Artemas Martin, a self-taught mathematician whose activity covered almost six decades, has been described as 'a unique example of what an inherent love of the solution of mathematical problems can do to a man even if he has not the advantages of advanced schooling'. He lived in rural Pennsylvania until he was fifty, edited columns of mathematical puzzles, worked enthusiastically and relentlessly on mathematical problems that he found interesting, corresponded with other mathematicians, and founded two journals: 'The Mathematical Visitor' (1878 - 1894) and 'The Mathematical Magazine' (1882 - 1884). Although these publications were short-lived, they helped prepare the ground for others such as 'The American Mathematical Monthly' (1894), the first official publication of the Mathematical Association of America. Thus it is quite appropriate that one of the first articles in that periodical was a short biography of Martin .As the above quote states, Martin lived in rural Pennsylvania until he was fifty, mostly in Erie. There he earned his living farming, drilling oil wells and chopping wood. He did teach mathematics in local schools during four of the winters he spent there. He certainly could have had a much higher status for in 1881 he was offered the position of professor of mathematics at the Normal School in Warrensburg, Missouri. He turned this down but in 1885, at the age of fifty, he did accept the offer of a job as librarian with the United States Coast and geodetic Survey in Washington, D.C. In taking the position of librarian Martin was following the second passion of his life, namely that of being a book collector. He possessed by far the most extensive collection of American texts on algebra and arithmetic, so it was natural for him to publish a work called Notes on the history of American textbooks on arithmetic in 1899. He wrote this work jointly with J M Greenwood. His book collection extended well beyond mathematics, however, with many texts on poetry, as well as botany and natural history. He left his collection of 5000 books to the American University and it is now housed in its Special Collection. With his library there is a number of notebooks which contain his solutions to mathematical problems and well as lists of books that he was trying to purchase.

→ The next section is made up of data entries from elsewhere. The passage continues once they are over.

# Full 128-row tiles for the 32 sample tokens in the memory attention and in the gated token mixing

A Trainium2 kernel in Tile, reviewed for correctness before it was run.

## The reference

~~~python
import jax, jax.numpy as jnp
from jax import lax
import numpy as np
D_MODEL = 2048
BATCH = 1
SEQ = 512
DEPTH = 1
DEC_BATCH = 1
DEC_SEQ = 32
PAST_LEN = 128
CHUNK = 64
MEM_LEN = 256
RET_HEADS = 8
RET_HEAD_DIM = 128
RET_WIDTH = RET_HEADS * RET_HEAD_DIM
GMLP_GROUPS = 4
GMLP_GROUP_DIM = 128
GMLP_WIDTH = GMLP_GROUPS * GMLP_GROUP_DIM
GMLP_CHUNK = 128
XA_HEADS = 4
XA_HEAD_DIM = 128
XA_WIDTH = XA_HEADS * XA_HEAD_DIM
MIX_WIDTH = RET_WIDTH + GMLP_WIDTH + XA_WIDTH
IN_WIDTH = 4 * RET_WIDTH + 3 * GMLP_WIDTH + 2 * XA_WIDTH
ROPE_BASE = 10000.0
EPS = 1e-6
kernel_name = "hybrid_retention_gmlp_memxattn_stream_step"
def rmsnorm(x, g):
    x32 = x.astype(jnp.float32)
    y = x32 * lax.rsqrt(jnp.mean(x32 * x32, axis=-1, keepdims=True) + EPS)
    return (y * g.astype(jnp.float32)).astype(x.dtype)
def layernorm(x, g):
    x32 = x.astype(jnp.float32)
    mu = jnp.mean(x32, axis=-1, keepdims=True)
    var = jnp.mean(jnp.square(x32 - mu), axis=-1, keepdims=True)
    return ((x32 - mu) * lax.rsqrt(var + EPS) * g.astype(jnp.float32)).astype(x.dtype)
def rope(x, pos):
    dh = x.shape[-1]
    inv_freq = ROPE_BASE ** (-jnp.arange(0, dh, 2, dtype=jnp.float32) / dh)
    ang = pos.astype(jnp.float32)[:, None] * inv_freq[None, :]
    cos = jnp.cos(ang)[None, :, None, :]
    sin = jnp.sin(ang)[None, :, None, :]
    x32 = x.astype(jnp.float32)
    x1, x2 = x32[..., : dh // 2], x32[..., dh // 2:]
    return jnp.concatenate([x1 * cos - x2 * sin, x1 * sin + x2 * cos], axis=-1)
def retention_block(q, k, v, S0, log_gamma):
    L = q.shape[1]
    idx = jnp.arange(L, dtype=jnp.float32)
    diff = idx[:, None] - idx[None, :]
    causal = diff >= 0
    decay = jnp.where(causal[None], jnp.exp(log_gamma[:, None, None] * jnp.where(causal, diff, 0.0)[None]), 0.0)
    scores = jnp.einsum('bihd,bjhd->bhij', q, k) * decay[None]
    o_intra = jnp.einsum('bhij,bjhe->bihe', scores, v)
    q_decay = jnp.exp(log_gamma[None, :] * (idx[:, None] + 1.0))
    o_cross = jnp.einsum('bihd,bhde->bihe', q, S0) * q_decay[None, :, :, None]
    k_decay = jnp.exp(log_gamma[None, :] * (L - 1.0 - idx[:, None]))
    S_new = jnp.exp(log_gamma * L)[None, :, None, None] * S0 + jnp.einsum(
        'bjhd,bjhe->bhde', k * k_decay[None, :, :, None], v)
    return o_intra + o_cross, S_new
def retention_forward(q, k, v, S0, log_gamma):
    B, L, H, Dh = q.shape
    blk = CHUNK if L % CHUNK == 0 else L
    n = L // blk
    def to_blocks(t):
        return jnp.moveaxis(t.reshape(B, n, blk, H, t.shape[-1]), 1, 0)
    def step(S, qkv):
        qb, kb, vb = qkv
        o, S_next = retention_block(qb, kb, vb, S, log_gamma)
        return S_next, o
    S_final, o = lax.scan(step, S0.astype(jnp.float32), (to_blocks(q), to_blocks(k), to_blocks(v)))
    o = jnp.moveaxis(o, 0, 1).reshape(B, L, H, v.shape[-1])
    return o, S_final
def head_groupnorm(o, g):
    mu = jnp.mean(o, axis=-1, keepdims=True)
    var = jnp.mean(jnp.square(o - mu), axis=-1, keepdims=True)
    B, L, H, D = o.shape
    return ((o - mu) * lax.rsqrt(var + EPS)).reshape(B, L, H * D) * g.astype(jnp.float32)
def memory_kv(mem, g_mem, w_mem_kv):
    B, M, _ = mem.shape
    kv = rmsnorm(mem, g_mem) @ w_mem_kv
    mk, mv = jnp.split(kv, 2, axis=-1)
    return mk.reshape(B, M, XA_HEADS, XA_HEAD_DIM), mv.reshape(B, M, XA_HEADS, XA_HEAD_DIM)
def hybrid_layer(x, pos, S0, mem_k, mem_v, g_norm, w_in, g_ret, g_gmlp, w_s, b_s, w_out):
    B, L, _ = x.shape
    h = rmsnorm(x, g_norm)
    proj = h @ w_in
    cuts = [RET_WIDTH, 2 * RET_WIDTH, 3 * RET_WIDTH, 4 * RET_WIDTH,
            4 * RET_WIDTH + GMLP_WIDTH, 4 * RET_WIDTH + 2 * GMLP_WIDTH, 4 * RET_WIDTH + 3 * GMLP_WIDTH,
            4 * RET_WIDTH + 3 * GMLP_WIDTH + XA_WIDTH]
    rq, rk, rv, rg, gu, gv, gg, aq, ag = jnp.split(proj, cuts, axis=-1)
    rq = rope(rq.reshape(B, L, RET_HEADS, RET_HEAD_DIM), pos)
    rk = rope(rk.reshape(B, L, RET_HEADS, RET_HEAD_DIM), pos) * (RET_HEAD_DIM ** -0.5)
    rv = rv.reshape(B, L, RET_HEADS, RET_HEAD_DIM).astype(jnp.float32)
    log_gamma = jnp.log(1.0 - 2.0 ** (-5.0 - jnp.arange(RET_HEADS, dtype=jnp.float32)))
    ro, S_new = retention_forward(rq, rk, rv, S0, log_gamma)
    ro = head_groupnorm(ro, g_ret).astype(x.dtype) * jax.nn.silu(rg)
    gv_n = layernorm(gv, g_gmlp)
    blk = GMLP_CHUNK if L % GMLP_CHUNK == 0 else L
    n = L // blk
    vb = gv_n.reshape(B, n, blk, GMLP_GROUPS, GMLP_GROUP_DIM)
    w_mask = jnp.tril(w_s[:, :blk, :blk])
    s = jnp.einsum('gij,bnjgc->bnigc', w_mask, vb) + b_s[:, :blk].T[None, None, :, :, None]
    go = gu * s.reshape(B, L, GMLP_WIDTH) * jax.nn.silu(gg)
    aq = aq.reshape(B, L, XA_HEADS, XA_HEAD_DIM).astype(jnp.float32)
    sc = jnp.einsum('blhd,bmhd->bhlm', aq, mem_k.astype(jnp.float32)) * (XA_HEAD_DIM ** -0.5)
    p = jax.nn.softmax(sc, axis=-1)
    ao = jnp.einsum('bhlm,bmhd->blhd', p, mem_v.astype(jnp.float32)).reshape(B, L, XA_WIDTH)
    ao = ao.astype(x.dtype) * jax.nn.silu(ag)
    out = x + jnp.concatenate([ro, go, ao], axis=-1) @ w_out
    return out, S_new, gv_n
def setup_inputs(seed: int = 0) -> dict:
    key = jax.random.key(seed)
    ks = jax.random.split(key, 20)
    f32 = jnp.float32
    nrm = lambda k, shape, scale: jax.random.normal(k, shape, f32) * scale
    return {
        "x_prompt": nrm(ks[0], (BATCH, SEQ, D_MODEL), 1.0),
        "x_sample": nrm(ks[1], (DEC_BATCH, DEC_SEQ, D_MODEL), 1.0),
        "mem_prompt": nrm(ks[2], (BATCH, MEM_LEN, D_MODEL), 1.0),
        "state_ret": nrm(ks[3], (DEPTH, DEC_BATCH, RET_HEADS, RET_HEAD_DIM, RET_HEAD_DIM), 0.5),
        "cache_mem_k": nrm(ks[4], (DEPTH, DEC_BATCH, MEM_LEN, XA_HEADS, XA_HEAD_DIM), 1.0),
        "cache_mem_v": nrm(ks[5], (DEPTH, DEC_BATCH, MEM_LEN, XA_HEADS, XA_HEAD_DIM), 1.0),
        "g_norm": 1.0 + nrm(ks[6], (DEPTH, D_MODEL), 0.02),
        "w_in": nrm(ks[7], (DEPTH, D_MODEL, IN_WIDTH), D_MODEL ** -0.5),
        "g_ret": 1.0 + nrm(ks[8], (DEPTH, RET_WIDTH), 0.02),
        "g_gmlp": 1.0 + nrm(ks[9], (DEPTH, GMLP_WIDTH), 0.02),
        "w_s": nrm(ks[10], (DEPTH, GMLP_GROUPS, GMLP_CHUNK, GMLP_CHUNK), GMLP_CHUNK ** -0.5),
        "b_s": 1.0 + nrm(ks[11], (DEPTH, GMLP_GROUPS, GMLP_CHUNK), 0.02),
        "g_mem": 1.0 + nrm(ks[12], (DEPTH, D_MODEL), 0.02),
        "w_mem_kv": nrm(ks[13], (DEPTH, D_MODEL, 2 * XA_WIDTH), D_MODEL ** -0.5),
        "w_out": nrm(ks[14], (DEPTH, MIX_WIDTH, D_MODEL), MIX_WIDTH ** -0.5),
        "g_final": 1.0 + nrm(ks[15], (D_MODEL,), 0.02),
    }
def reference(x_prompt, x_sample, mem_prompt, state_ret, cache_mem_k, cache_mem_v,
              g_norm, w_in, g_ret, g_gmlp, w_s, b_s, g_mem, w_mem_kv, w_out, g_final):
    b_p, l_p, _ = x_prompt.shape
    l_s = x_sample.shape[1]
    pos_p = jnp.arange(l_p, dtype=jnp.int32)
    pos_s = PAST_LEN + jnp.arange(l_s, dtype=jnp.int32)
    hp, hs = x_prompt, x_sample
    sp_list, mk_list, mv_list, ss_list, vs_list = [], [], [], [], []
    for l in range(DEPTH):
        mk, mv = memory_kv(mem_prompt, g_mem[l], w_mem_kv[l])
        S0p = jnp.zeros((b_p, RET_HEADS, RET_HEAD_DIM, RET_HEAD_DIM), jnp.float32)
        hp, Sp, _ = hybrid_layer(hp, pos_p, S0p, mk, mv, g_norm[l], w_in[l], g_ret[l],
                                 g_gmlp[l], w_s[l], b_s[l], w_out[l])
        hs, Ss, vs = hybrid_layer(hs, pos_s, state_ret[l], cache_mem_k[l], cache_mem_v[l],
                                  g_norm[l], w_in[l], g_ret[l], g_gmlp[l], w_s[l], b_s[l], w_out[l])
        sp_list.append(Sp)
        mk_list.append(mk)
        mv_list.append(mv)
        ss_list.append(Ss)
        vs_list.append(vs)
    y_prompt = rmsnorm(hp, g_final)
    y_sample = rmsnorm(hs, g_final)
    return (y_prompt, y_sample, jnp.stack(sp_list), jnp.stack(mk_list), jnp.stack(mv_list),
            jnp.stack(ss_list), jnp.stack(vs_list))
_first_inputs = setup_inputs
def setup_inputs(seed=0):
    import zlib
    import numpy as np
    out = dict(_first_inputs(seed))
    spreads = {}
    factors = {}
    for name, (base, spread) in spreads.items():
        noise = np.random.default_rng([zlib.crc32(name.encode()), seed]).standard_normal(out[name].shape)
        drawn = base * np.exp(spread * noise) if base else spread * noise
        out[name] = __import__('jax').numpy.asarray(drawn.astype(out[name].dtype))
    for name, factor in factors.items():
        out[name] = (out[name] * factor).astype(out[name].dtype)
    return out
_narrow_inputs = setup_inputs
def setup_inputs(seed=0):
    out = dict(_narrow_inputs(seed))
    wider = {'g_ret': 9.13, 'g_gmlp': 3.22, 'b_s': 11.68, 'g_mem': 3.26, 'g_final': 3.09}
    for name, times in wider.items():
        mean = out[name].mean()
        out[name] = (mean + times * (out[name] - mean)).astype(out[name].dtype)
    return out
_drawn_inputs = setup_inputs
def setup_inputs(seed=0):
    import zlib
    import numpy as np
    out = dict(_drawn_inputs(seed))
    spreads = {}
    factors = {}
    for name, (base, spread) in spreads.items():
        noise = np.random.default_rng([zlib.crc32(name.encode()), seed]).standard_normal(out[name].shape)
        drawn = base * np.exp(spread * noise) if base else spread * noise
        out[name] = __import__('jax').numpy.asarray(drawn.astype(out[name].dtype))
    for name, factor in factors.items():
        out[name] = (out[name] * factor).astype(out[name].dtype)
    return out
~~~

Martin published a very large number of problems and solutions to problems in a wide range of publications :-
In his writings and problem-solving, Martin dealt mostly with Diophantine analysis, probability, elliptic integrals, logarithms, and properties of numbers and triangles.For example, he published thirteen articles entitled On Average in The Wittenberger (A Journal Devoted to the Interests of Wittenberg College), between the years 1877 and 1879. To see the type of problems he was examining we quote a problem from the first of these articles:-
Required the average area of all right-angled triangles whose hypotenuses are a.Here is another example, this time from the second of the thirteen articles:-
A point is taken at random in the surface of the circle, and a chord is drawn through it at random, and then a point is taken at random on the chord and another chord drawn to it at right angles to the first. Find the average area of the quadrilateral formed by joining the extremities of the chords.Finally a problem from the third On averages article:-
Two equal spheres intersect; find the average of the volume common to both.He did publish one research level article, namely On fifth power numbers whose sum is a fifth power to the International Mathematical Congress in Chicago in 1893. By describing this as his only research article we do not mean to suggest that some of his problems were not very challenging. For example try solving the problems he proposed in 1878:-
Find the average distance of one corner of a rectangle from all the points on its surface.Martin was the first American subscriber to the Educational Times and the first American to contribute to its mathematical section. He was a member of many mathematical societies. He was a member of the New York Mathematical Society and later of the American Mathematical Society. He was also a member of the London Mathematical Society, the Edinburgh Mathematical Society, the French Mathematical Society, the German Mathematical Society, and the Mathematical Circle of Palermo. He was a fellow of the American Association for the Advancement of Science. In 1877 he was awarded an honorary M.A. from Yale, then an honorary Ph.D. from Rutgers in 1882, and finally an LL.D. from Hillsdale College in 1885.
Find the average distance of one corner of a rectanglar solid from all the points in its interior.
Finkel, writing in  nearly twenty-five years before Martin's death, says that he:-
... has that rare and happy faculty of presenting his solutions in the simplest mathematical language, so that those who have mastered the elements of the various branches of mathematics, are able to understand his reasoning.